WHAT IS EXPECTED: Retrieve each line that contains the word "slots" from the entries below.

LISTED RECORDS:

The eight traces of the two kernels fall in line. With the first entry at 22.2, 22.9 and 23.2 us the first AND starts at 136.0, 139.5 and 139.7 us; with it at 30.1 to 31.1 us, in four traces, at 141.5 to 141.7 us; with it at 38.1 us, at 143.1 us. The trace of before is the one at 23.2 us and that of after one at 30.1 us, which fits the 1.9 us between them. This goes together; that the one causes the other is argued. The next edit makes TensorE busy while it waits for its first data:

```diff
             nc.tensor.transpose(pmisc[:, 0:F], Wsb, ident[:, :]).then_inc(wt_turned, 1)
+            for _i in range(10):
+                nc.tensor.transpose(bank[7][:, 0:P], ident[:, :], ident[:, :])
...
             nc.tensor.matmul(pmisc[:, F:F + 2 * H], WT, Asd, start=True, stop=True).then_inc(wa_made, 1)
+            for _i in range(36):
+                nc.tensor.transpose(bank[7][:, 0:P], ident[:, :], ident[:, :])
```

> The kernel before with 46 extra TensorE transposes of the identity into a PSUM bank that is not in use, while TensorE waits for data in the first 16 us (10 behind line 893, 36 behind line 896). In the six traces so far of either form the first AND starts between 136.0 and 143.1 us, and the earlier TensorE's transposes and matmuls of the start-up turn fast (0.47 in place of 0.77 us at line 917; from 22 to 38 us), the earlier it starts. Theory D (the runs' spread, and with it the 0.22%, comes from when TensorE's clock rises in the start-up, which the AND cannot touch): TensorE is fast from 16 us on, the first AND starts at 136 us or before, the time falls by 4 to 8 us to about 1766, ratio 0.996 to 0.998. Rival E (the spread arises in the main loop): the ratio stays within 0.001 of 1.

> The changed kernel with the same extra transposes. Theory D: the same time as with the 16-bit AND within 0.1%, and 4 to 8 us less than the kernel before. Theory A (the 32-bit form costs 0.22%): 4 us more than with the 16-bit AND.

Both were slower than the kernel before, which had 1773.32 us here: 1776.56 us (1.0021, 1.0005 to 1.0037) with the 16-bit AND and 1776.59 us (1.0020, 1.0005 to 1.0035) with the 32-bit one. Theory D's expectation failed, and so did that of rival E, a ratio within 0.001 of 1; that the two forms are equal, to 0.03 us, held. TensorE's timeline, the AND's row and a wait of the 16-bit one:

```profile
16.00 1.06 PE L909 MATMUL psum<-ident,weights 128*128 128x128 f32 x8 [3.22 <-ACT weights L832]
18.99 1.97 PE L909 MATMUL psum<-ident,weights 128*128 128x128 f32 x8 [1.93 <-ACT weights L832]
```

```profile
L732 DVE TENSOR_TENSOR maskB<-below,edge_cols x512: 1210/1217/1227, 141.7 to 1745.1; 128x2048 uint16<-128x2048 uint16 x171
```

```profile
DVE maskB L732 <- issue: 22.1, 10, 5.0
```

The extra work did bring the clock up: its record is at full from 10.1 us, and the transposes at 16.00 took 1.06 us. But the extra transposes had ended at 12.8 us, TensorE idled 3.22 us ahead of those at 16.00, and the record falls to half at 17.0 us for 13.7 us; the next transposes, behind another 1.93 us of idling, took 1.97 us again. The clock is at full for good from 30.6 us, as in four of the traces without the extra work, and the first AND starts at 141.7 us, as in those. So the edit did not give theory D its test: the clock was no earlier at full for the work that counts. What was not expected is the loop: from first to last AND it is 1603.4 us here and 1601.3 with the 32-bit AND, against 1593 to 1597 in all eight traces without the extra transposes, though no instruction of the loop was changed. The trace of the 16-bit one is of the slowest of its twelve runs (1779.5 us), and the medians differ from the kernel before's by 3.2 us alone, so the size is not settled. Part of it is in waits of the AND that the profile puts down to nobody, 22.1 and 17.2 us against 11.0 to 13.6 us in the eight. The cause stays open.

...

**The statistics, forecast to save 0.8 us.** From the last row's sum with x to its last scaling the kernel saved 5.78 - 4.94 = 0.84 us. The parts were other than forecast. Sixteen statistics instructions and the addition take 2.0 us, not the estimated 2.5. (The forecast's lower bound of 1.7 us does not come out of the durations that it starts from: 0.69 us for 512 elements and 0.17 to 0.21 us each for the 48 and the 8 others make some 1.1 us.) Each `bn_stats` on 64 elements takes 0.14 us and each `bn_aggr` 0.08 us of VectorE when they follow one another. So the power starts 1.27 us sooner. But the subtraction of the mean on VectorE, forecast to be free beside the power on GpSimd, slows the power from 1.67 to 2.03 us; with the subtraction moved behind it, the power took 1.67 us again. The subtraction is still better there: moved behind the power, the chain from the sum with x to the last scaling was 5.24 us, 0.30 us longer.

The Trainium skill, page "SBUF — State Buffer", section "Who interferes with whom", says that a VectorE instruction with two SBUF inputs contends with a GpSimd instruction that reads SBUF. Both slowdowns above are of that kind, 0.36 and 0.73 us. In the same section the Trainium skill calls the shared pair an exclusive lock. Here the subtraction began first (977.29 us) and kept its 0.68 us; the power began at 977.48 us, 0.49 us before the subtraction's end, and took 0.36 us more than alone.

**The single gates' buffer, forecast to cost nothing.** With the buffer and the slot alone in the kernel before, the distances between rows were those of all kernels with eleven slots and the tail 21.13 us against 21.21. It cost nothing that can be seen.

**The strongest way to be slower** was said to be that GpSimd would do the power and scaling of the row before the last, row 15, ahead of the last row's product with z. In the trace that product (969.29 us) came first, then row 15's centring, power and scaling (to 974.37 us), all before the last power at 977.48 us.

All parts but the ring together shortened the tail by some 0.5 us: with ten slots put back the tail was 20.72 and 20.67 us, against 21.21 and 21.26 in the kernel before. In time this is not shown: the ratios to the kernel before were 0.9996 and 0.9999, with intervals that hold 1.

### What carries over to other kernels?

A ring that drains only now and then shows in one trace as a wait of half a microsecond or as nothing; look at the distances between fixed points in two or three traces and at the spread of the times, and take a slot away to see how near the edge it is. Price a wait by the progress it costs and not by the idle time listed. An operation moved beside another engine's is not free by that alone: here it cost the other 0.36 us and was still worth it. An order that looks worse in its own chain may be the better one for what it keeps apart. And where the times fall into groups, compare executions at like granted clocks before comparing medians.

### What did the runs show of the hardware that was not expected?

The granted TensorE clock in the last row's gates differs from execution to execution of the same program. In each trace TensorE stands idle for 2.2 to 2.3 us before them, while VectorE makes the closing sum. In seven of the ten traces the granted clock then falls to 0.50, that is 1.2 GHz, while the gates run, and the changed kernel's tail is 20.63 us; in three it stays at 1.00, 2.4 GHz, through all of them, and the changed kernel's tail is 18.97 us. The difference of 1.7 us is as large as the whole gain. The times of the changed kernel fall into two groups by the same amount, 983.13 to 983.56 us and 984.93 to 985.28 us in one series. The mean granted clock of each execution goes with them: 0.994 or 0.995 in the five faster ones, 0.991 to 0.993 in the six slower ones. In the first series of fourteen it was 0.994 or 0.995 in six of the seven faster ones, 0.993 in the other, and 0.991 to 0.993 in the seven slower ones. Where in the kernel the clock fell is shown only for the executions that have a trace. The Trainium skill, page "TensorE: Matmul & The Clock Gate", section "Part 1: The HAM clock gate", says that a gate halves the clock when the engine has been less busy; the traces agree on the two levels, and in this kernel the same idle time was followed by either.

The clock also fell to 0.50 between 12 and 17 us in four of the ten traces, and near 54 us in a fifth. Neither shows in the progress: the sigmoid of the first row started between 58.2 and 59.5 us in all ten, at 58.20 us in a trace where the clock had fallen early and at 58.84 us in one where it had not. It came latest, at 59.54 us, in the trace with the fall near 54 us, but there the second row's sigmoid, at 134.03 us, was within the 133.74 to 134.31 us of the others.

EXERCISE SOLUTION:
**The single gates' buffer, forecast to cost nothing.** With the buffer and the slot alone in the kernel before, the distances between rows were those of all kernels with eleven slots and the tail 21.13 us against 21.21. It cost nothing that can be seen.
All parts but the ring together shortened the tail by some 0.5 us: with ten slots put back the tail was 20.72 and 20.67 us, against 21.21 and 21.26 in the kernel before. In time this is not shown: the ratios to the kernel before were 0.9996 and 0.9999, with intervals that hold 1.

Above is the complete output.